ここで提示されているウィトゲンシュタインの議論は終始曖昧なものに思える。そもそも《言語ゲーム》というのは結局のところ我々は何か決定的な定義や理解をそこに与えることができないのだという態度なのだから、むしろ非常に一貫性があるとも言えるだろう。本質の存在の否定は、言語の体系的な研究というのはあり得ないということを示唆しており、この点においては、独我論的な『論考』から彼の態度は変わっていない。

記述主義と規範主義

ウィトゲンシュタインのように「本質などない、言語の研究は不可能だ」と断じてしまうのは簡単だが、現実にはそうはいかないだろう。実際に言語は研究されており、その言語研究で現在取られている態度を記述主義(descriptivism)と呼ぶ。対立する概念である規範主義(prescriptivism)の方が親しみがあるだろう。これは「言語はどのように使われるべきか」を規定し、押し付ける態度である。政策や教育の範疇において広く採用されている姿勢で、従って我々の多くが内面化しているものでもあるだろう。マナー講師は規範主義で飯を食っている。彼ら彼女らが新しいマナーを作り出し、正しい敬語の使い方を独善的に定めるのは単にそれが仕事だからであろうが、規範主義には別の理由もある。

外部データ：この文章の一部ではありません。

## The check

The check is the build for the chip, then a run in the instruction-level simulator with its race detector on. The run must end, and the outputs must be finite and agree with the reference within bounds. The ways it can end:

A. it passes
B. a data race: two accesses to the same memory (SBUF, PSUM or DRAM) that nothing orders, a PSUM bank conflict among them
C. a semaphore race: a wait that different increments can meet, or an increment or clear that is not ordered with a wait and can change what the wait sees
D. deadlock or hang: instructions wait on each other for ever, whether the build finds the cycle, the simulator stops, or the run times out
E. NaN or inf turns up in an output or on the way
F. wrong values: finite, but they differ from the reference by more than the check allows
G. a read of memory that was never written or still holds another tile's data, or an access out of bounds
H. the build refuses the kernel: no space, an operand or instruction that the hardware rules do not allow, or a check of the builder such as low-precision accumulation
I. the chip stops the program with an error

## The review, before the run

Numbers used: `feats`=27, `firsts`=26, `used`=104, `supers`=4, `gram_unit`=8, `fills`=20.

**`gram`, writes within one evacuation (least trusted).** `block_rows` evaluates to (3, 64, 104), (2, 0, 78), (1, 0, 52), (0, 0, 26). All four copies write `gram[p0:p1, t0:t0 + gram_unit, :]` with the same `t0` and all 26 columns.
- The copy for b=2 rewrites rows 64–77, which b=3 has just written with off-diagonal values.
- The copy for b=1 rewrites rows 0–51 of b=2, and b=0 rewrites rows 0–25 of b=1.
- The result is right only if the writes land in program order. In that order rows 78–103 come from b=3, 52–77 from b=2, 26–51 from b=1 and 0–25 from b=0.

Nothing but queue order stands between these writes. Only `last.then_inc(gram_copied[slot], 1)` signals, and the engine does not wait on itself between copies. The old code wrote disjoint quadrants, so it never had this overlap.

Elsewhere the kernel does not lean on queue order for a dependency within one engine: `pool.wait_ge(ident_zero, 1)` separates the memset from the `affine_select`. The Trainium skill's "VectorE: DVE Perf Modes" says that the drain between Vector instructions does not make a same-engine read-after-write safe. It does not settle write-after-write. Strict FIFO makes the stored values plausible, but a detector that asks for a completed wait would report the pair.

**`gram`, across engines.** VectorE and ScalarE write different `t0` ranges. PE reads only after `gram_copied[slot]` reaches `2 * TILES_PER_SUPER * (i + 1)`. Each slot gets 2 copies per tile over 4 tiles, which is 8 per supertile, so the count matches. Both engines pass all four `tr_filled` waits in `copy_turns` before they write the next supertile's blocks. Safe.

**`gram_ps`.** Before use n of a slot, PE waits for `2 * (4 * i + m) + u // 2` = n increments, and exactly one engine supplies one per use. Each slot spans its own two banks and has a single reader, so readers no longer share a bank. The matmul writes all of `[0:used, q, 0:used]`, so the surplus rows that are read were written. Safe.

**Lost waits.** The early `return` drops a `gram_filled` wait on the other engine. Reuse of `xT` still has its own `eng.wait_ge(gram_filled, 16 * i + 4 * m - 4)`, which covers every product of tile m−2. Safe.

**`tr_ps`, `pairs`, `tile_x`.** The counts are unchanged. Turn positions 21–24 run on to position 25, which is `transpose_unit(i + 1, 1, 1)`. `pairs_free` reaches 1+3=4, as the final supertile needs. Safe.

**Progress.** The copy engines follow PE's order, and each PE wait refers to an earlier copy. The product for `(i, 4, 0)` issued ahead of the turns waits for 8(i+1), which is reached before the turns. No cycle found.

別の、あるいは規範主義の根本的なモチベーションは「変化を止めること」である。言語は絶えず変化する。特に Twitter 等で次々に新たなミームや言葉遣いが提案され受け入れていく様子は端的にいって草が生える。しかしながら、例えば日本という言語を共にするまとまりにおいて円滑に教育や行政を行うには言語は統一されている方が都合が良い。そもそも言語が曖昧であるから法解釈だのなんだの議論されるのに、変化のスピードを人工的に抑えないとなればあの種のものが存在意義を保つのは難しいであろう。

では記述主義とは何か。それは言語学における「正誤の判定をせず、ありのままを書き留める」という態度である。そもそも言語に正解も不正解もなく、今日使われている言葉は明日には死後かもしれない。今使うと誰にも通じない表現が、10年後には常用されているであろう。教育・テレビ番組で規範主義の雨に打たれた我々でもそうなのである。かつて地方によって、あるいは県や集落レベルにおいて方言の分化が止まらなかったのも頷ける。この様子を、あるいは規範的に言えば誤用であるものの発生を記述しその機序に迫らんとするのが現代における言語学である。

私は規範主義が嫌いである。言語とは本来流動的なもので、一つの《誤用》は仲間内で通じず誹りを受けるかもしれないが、誤用が多数なのであれば最早それが正しいのである。規範主義はただのお偉いさんの都合である。言語に正誤を定義する態度が間違っている。それでも、そう思いながらも、私は文法を気にしているし、耳馴染みのある単語でも文章にするときはいちいち意味を確認したりしている。私は社会的動物である。ああ、ムカつく。

おまけ

ω の次に大きな順序数は?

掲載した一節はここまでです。